An Integrated Grid Interface of Electrode for Sodium-Ion Battery

Sodium-ion batteries (SIBs) attract the research interest of many scientists due to their cost-effectiveness, the abundance of natural sodium resources, and the great potential to replace metal lithium batteries. However, they also encounter substantial issues including sluggish ion kinetics, substantial volume changes, and interfacial instability during cycling. In this study, a GDY/SnO₂/GDY heterostructured anode is fabricated using a grid encapsulation strategy, where SnO₂ nanoparticles are dispersed within a framework of graphdiyne (GDY) nanowalls.
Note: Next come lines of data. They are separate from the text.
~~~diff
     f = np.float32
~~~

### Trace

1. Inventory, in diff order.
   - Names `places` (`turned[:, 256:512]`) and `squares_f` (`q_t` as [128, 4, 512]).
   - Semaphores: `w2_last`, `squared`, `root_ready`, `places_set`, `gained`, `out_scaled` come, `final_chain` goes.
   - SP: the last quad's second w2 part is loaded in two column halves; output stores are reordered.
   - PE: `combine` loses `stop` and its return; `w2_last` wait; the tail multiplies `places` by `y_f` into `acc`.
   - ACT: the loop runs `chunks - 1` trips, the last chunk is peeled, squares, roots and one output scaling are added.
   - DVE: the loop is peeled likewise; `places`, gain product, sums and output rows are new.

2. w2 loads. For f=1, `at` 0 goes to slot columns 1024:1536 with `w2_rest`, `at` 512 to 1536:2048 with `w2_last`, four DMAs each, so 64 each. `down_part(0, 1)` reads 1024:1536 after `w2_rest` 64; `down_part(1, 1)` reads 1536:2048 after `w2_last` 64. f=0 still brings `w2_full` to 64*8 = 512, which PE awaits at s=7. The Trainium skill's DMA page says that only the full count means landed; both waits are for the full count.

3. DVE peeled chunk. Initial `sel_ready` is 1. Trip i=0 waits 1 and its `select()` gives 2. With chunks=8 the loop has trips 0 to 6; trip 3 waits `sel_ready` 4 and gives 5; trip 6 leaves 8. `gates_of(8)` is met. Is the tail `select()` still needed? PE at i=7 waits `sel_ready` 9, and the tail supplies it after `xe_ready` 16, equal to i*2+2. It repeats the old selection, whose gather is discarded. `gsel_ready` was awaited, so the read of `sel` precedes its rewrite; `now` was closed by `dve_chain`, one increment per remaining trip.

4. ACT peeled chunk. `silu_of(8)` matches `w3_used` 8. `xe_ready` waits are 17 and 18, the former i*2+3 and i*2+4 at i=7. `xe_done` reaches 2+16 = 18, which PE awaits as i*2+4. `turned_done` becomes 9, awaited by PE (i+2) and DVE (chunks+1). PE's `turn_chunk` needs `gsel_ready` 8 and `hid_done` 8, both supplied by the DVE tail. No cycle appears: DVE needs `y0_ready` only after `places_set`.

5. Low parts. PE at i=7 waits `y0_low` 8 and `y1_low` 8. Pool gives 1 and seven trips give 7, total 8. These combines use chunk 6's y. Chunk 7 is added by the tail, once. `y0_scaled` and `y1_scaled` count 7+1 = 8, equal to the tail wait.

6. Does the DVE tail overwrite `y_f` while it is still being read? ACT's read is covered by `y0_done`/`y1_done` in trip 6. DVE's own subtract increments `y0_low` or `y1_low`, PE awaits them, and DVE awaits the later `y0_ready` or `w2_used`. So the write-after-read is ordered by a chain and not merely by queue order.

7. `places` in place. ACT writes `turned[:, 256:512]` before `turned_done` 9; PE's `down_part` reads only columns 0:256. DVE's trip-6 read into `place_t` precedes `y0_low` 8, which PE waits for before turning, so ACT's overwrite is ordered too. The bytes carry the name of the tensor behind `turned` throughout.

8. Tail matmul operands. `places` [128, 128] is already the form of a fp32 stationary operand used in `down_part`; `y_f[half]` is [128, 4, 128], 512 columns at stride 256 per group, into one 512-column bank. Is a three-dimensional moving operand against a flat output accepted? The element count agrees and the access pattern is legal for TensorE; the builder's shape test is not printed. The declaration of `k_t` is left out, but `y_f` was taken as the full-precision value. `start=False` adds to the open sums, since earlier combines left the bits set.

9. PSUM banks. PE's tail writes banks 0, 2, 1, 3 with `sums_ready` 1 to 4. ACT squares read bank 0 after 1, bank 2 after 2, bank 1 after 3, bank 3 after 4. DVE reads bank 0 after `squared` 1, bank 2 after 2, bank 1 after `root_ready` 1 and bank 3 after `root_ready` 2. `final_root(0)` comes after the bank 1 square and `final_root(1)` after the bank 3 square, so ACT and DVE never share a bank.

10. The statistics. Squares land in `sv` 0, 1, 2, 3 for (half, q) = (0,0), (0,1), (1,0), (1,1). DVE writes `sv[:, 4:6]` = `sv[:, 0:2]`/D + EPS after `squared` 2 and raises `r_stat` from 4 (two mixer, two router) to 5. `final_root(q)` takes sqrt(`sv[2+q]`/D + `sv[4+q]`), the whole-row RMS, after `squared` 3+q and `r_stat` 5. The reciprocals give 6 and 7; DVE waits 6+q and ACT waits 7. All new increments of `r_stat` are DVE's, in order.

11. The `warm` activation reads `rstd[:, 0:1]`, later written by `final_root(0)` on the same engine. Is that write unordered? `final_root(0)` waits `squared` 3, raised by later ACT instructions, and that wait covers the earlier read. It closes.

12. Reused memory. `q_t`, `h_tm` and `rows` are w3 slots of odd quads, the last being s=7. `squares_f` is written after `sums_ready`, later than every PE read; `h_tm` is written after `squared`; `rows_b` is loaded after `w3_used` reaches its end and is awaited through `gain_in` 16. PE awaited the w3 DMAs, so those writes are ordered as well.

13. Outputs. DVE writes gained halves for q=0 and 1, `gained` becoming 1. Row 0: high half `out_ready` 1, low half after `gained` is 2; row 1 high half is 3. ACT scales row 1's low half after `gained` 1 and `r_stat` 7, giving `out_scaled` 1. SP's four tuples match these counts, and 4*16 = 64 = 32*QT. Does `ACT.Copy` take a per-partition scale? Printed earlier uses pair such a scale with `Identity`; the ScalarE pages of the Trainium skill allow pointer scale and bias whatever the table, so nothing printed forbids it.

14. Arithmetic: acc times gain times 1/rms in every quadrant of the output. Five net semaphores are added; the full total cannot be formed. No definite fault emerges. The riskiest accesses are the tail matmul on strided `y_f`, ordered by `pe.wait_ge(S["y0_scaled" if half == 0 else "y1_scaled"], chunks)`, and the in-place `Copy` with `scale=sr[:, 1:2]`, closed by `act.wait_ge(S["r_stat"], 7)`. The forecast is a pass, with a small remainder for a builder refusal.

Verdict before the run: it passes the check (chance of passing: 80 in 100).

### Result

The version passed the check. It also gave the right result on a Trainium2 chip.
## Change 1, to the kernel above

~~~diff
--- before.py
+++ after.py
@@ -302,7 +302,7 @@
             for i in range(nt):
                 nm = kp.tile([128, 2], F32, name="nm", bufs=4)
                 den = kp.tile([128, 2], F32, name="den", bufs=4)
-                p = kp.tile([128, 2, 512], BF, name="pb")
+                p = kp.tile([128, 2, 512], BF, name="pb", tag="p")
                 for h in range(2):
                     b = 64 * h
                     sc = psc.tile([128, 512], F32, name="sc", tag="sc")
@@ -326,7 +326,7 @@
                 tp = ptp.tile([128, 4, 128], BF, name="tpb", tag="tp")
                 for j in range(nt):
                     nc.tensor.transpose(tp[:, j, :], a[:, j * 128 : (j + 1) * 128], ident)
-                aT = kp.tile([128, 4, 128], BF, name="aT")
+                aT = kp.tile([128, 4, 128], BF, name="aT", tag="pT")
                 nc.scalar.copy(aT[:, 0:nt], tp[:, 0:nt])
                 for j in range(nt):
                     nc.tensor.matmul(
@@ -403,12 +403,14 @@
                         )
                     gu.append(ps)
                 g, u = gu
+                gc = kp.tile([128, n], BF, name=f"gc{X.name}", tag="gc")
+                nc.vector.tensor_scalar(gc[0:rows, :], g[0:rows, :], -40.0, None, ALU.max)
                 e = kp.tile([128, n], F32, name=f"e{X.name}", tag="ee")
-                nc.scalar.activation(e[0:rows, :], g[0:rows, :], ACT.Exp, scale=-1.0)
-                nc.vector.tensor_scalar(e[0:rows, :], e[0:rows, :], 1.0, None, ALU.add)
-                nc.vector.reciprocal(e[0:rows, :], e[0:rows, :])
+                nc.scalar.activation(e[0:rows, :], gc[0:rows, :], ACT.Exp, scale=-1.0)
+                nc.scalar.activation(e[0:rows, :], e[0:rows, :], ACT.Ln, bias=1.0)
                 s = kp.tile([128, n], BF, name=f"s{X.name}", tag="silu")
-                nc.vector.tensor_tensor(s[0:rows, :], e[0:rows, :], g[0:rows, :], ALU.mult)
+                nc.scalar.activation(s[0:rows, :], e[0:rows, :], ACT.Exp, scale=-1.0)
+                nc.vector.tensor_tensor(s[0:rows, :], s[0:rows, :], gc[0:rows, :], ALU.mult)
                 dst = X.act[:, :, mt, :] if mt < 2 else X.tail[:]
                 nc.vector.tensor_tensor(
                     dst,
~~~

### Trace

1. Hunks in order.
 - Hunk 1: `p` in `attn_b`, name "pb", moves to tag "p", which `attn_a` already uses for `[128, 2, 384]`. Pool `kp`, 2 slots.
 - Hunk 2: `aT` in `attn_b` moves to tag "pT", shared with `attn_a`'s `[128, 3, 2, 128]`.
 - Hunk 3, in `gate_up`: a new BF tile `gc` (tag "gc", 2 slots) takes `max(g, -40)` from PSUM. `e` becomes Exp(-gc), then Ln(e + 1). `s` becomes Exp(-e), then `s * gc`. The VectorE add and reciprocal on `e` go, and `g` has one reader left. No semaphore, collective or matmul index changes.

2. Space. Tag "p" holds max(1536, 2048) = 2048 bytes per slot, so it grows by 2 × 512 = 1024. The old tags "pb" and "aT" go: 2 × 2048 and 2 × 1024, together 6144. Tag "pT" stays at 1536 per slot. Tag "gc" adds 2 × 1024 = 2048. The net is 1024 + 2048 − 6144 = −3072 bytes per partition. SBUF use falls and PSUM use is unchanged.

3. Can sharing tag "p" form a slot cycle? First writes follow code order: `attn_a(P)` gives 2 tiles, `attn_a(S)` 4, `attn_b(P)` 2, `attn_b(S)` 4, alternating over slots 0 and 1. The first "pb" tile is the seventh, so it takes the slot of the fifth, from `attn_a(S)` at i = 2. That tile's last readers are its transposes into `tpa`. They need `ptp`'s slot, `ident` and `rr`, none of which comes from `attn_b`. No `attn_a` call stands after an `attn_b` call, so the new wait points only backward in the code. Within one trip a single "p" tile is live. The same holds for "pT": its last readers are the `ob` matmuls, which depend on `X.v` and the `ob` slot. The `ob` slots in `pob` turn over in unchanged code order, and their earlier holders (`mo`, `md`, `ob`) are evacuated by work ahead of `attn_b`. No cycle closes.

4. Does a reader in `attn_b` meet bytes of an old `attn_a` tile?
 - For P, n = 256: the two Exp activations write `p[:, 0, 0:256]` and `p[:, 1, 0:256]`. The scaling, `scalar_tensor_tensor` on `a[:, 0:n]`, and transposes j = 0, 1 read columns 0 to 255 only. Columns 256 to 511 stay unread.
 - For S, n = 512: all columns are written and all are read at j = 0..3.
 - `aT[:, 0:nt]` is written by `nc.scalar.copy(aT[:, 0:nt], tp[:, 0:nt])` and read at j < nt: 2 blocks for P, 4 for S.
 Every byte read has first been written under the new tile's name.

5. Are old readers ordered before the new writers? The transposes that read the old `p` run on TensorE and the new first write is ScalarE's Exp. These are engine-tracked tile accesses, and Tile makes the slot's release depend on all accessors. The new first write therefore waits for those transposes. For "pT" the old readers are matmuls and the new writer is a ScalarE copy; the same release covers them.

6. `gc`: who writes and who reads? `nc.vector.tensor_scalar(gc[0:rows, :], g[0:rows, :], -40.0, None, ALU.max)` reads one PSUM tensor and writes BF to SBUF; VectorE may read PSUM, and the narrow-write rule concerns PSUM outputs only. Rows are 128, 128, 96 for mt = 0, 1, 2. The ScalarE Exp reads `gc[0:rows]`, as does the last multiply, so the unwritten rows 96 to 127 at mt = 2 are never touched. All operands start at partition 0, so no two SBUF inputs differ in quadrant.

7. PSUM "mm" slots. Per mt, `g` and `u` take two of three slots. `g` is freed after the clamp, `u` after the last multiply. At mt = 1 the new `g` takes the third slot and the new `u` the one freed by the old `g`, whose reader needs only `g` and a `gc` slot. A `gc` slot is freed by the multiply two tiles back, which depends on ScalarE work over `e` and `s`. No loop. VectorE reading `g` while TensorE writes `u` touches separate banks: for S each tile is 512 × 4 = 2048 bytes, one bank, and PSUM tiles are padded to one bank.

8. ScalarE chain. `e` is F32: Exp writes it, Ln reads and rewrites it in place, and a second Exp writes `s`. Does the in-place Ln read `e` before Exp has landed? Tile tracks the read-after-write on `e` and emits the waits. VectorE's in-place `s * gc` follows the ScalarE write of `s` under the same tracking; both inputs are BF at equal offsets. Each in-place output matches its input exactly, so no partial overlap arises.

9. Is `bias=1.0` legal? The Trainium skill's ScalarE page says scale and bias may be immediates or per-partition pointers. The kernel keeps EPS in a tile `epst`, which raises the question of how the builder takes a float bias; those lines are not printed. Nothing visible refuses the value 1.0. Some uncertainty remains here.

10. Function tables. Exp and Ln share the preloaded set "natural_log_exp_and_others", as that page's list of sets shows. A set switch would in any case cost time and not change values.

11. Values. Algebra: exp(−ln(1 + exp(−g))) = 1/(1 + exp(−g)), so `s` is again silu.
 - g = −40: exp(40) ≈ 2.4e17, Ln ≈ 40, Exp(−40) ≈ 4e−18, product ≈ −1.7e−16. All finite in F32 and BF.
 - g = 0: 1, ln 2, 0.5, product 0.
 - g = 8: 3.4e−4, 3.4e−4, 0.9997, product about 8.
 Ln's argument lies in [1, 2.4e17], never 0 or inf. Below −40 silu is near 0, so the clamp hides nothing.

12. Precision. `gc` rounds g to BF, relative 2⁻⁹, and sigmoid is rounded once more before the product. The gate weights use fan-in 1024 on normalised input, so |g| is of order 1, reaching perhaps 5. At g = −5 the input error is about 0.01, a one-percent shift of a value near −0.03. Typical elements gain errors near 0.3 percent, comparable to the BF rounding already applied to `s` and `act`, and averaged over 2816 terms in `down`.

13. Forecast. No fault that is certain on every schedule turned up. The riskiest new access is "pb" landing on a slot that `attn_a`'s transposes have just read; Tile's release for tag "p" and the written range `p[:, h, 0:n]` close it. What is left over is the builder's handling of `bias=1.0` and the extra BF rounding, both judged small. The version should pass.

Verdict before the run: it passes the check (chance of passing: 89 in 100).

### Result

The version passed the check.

The interconnected porous GDY simultaneously enables rapid ion diffusion kinetics and efficient electron transport while providing mechanical compliance to accommodate volume variations of SnO₂. Interestingly, the integrated GDY framework acts as a protective barrier against SnO₂ nanoparticle agglomeration and structural coarsening during electrochemical cycling, thereby substantially improving electrode longevity. SIBs based on the GDY/SnO₂/GDY anode exhibit a stable specific capacity as high as 730 mAh g⁻¹ at 50 mA g⁻¹, remarkable rate capacity, and average specific capacity of 229.5 mAh g⁻¹ with ultralong stability for over 2750 cycles even at 5 A g⁻¹. This work highlights that the rational interface and structure design to realize rapid ion diffusion kinetics and resists volume changes of electrode material for high performance SIBs.